Edith Bers, who teaches at Juilliard as well as other esteemed conservatory programs, admitted that people are looking for a big voice and a big personality, but something more as well now, what she described as the whole package and in particular the singer being in the whole body. To address this issue, Edith described how Juilliard has added an acting program – with a ten million dollar price tag – for their singers.
Anthony Freud from Lyric Opera in Chicago and Matthew Horner, Director of the vocal division of IMG, spoke about the Anglican singer, by that they meant hailing from the English-speaking world of the US and the UK, who seems to have developed ascendency over the last two decades, eclipsing the German and Italian programs. But recently, there has been some backlash, with comments that the training that has provided such great versatility in the American-British singer may be doing so at the expense of depth and developing an original quality.
The panel agreed that it takes ten years to create a professional classical singer. And there are a lot of pitfalls in the journey. Odd things have happened both with cross over performances and the ever-larger orchestras and houses. The pitch has gone up. Sheer vocalization has been downgraded.
Not only have live simulcasts beamed into movie theatres and television opportunities often forced young singers into compromising their vocal development by putting them out into the spotlight too early, but the emphasis that the media has put on appearance has had mixed results.
Should we care about appearance in opera?
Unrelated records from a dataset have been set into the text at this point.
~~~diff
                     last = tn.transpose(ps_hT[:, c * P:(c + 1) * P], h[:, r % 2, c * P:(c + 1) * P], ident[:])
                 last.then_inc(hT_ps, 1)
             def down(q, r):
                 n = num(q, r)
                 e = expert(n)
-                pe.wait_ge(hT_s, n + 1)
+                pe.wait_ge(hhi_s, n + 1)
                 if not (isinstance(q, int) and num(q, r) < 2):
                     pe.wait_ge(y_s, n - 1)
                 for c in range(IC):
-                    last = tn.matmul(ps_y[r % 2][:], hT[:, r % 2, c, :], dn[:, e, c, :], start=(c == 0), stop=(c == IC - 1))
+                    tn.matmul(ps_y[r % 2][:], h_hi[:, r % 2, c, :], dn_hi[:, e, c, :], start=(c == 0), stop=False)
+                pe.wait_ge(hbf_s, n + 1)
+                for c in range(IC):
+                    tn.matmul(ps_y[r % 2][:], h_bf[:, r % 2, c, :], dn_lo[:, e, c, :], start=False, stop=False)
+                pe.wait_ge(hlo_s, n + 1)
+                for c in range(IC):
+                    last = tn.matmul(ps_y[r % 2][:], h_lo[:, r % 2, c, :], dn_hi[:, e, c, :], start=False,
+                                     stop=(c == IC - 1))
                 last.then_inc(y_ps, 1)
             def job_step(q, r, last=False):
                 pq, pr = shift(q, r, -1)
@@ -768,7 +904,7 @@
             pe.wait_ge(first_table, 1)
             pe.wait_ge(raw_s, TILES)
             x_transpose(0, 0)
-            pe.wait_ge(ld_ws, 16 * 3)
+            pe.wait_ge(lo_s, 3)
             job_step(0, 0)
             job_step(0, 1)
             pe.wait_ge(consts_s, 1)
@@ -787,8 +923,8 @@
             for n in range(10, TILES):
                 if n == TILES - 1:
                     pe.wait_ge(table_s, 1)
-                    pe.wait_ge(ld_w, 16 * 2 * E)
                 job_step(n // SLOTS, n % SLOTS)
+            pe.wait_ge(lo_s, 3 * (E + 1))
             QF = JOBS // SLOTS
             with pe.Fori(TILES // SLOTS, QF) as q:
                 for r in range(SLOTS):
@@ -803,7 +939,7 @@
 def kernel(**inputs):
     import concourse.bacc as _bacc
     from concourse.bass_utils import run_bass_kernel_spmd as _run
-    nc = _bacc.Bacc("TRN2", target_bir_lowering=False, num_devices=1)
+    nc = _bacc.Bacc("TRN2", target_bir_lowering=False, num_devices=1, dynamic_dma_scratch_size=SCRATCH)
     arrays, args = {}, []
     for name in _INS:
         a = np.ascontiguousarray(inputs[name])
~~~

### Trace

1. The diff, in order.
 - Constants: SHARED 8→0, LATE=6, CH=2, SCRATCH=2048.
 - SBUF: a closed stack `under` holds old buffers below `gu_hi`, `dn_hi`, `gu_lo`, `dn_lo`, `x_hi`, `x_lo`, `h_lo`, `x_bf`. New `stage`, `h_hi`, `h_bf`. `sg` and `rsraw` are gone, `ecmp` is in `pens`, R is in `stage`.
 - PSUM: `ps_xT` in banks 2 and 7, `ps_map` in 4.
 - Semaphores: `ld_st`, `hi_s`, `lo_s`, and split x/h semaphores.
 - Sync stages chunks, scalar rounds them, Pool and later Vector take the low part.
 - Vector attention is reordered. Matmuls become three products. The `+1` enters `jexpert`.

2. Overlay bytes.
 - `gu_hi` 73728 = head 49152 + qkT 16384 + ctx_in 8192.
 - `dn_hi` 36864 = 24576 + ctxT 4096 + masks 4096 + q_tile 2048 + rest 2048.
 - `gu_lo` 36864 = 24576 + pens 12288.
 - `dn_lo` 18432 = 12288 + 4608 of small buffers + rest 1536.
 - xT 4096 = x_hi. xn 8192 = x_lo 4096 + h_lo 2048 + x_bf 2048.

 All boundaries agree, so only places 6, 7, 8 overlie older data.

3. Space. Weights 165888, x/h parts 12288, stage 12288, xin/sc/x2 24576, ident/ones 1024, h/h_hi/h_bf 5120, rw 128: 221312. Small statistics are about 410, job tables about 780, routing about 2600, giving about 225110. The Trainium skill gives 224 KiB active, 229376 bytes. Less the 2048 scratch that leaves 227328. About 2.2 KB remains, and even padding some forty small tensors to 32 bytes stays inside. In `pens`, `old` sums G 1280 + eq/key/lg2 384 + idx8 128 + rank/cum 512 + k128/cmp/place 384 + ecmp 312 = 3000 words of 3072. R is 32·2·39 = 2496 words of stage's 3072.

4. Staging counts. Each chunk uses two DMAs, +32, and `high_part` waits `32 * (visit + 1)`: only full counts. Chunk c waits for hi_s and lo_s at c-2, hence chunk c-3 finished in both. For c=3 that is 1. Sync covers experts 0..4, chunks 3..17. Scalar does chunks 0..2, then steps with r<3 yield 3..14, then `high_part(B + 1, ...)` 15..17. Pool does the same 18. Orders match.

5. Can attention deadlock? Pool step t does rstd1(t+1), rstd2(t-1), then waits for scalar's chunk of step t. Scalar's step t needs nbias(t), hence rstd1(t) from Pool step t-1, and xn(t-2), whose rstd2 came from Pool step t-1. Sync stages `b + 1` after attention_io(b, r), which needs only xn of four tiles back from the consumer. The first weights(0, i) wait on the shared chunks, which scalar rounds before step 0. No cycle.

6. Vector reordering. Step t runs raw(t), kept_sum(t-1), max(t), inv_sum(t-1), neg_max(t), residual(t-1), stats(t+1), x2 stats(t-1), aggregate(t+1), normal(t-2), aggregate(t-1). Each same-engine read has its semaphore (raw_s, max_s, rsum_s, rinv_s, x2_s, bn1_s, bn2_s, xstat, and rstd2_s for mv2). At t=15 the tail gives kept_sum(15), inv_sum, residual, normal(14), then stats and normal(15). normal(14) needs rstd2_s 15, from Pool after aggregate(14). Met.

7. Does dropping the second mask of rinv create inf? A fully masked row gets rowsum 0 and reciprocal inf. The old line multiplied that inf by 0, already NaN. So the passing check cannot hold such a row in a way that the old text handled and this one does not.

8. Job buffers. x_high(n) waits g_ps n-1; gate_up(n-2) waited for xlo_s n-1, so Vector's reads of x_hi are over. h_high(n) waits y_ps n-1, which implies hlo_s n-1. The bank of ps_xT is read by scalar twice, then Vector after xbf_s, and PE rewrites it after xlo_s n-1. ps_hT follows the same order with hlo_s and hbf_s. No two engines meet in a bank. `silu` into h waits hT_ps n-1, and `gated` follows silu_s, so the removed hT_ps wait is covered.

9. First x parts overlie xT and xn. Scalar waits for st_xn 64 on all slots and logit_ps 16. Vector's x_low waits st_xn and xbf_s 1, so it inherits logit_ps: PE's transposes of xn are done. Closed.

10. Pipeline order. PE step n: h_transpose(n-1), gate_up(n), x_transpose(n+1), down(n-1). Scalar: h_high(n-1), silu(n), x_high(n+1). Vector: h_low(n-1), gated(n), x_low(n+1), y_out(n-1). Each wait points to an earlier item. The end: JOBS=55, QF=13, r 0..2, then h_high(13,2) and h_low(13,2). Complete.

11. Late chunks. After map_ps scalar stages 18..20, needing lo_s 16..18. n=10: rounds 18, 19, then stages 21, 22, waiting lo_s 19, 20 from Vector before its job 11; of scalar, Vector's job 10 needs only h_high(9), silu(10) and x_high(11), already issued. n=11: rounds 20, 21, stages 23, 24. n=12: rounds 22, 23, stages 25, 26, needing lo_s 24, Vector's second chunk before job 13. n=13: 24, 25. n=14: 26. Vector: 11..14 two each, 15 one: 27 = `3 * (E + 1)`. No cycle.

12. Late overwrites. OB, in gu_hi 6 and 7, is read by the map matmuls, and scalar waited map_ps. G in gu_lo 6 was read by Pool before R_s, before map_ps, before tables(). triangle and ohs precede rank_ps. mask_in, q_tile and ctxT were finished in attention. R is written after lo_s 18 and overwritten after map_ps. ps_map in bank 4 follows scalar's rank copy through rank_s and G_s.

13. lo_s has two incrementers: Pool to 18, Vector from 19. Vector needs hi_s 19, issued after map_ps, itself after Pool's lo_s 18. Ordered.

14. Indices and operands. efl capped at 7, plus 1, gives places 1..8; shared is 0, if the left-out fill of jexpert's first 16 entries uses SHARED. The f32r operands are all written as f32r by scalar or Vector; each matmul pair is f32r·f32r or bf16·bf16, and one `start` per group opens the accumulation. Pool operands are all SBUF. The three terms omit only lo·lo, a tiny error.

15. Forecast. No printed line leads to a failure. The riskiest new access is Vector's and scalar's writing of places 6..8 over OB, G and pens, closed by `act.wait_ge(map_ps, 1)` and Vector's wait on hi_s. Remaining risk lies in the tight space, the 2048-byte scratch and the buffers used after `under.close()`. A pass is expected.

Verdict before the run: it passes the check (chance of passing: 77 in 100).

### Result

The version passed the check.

Here panelists differed in personal preferences, but the casting world and what audiences now want are dictating that “appearance does matter in the new world of opera.”
For people like these, who have a very serious commitment to the live unamplified sound of opera, they all want want to preserve the circular energy that gets passed from the stage and pit to the audience and back again at the heart of the experience.
Anthony Freud put forward what might have been the most controversial statement of the day. “There is a danger as our society loses its confidence to distinguish between the excellent and the successful… There is, after all, no test for excellence, but it’s a thing of … we know it when we see it. We must somehow retain that sense of understanding the distinction.” He received a round of applause for releasing an “Emperor’s clothes” moment for what many see as the cult of celebrity.
The panel discussion was followed by a technical clinic on vocal health and problems and new insights and understandings that have been gained. Then, on the Millennium Stage, several young artists from the Washington National Opera sang arias to a packed hall. They shared the stage with jazz vocal group Afro Blue from Howard University, featuring among others the lovely voice of Amelia Brown as well as Taylor Lee and Devin Robinson. All the young singers were fearless, and sharing across the spectrum of music was what this weekend was all about.
This weekend, the fiftieth anniversary of President John Kennedy’s assassination, it has been especially sweet to be in this center named in his honor. Sitting and listening to so much wonderful music by young artists, I thought how proud he would be of this event. On a break from the packed schedule, I found myself under the bronze bust of Kennedy and wanted to toast the president who understood, as few other American leaders have, the importance of the arts to a country and civilization.